Found out some news today that detailed the road ahead in one aspect of this journey. For the first time in weeks I have felt anxiety close to what I was feeling before. That familiar chest pain when my stress and anxiety level increases came back today. That feeling in my stomach that I had showed up again as well. The plus of this is I have my wife by my side. Another plus is my faith, trust, and hope in the Lord is deeper than it ever has been. So instead of fretting about it, I immediately prayed. I gave it to the Lord and I know he will take care of it. Now that is not to say I may try to take it back a few times, but I will give it right back to him as well.
There is a new family dynamic in our house. It is a positive one, a loving one, and a good foundation that my wife and I have started to build on. For the first time in a very long time, I heard the words "I am really happy mommy and daddy" come out of my daughters mouth. I was so pleased to hear that and it is proof positive of what the Lord is doing in our house. Like I said my kids have seen more than any kid should ever see of their parents. We are working to give them the family that they deserve. We have changed several things. One of them is an activity every night after supper. It ranges anything from playing a simple game, to reading a story, or a dance party, snuggle time in front of a movie, or telling each other one thing we appreciated about each other during the week. We are finding the more we invest in our family the more return we are getting. The difference we are seeing in these kids is amazing. I praise the Lord for the work he has done so far. I know the Lord is going to continue to work just as long as we stay in his will.
The things that I am finding out about a child's home life have been eye opening. It is all from experience. The ways that a parent can affect a child is startling. I look back at all of my old behaviors and all my wife's old behaviors, and the kids absorbed it like sponges. We have three little mirrors living in our house. Kids are pretty resilient. But sometimes the way in which they decide to deal with it, isn't so healthy. One of my kids is really struggling with the positive change. In fact this particular child struggles with any change because of issues that already exist. Kaos and dysfunction have been a norm in our home for a while now. When you change the dysfunction junction into a functioning family unit, sometimes kids need time to catch up. As my wife is, so are my kids waiting for the other shoe to drop. That shoe would be a repeat of the history. How in the world can I expect our kids to fall into line, when the line was never really there. I know what you are thinking... they can't right away!!! Exactly my thought too. So when the dynamic changes, patience with our kids is required of my wife and I. They need time to adjust once again. But kids adjust quicker to positive than to negative change.

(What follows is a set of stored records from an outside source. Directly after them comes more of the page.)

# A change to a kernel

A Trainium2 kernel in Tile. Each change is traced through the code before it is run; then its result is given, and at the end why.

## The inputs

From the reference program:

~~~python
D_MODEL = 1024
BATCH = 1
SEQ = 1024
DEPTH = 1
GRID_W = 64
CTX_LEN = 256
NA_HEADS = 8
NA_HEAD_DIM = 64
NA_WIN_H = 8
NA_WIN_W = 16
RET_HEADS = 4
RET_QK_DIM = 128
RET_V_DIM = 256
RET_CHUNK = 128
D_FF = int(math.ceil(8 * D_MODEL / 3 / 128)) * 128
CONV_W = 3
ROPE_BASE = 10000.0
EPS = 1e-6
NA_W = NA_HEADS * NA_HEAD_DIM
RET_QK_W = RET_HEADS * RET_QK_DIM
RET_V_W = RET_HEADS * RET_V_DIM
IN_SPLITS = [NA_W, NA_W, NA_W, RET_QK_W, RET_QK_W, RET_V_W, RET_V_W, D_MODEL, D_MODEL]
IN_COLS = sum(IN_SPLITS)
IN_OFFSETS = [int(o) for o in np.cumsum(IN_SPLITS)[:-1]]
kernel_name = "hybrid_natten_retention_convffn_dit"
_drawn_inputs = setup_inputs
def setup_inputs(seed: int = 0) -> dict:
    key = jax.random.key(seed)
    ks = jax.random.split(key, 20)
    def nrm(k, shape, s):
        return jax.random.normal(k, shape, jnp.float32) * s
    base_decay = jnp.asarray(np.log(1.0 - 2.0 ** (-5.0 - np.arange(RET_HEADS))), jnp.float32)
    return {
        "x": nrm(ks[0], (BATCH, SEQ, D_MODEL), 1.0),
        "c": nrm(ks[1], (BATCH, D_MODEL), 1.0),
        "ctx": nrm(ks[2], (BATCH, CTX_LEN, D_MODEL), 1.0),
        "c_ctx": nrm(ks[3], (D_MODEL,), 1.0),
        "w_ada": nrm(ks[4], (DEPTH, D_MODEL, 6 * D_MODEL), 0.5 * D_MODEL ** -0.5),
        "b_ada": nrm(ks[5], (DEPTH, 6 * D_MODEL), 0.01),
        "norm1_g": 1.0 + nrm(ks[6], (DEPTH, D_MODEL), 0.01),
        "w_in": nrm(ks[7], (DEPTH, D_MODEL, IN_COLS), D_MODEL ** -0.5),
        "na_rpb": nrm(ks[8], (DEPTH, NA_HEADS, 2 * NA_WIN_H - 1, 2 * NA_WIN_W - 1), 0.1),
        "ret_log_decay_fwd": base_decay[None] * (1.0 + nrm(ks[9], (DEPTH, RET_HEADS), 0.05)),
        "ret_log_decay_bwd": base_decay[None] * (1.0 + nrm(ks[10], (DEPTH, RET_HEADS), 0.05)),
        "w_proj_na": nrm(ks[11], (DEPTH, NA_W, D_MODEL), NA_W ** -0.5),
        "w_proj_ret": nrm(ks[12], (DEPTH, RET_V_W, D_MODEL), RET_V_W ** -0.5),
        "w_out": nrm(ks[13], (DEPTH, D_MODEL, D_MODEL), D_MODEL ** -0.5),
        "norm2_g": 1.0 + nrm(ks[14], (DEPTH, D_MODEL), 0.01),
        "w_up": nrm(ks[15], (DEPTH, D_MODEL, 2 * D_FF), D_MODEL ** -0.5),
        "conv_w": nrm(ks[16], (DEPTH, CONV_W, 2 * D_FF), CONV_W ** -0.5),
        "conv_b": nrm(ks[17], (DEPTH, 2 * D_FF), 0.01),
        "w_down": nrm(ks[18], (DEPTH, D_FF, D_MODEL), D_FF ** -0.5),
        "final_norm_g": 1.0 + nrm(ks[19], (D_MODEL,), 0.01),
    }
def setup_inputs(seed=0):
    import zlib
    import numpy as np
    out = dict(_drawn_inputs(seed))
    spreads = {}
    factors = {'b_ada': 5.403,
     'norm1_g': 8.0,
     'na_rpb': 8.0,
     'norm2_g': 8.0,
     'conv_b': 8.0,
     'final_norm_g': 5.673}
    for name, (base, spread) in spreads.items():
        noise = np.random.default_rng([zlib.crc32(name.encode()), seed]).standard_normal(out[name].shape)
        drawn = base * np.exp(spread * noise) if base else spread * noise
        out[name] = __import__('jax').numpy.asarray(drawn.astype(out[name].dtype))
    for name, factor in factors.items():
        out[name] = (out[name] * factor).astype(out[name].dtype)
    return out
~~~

I wish I could take back the last three years. I walked away from the Lord and with that I walked away from my family and friends. I decided that I was going to live my life pleasing to my eyes rather than God's eyes. With that the slide down the hill of sin was fun at first, but at the bottom of it was something waiting to devour me. I got devoured, chewed up, and spit back out. As a result I am now seeing the consequences of my choices. I am hear to tell you selfishness, sin, shame, and pride will lead you down a road of destruction. I will be putting the pieces back together for a while. I know the Lord will walk with me through this time.
For those of you reading this blog, I want to encourage you to really think about what happens in front of your kids. Some of you I know have small children. What example are you setting in front of them and when you think they aren't looking? Let me tell you, even when you think they aren't looking, that is when your kids absorb the most. Whether you like it or not, your kids will reflect what is happening in your family. Grandparents... the same goes for you. I know there are some grandparents reading this as well. Just like our spouse needs to see the love of God in us, so do our kids.
Ok what to pray for. Pray for my oldest son. He is having some struggles and God is working. But please pray that God would heal him. Pray for our kids and that God would heal those wounds of hurt and pain. Pray for my wife and I. We are facing a couple of mountains with some issues that we need guidance on. Pray that the holy spirit would continue to fill us and our house.
Father thank you for your healing touch. Thank you Lord for waiting on us even when we walk away. Thank you Lord for our precious children. Help to show them Christ's love in all that we do. Thank you Lord for our friends who pray for us and have been there every step of the way. Thank you Lord for grace in all situations.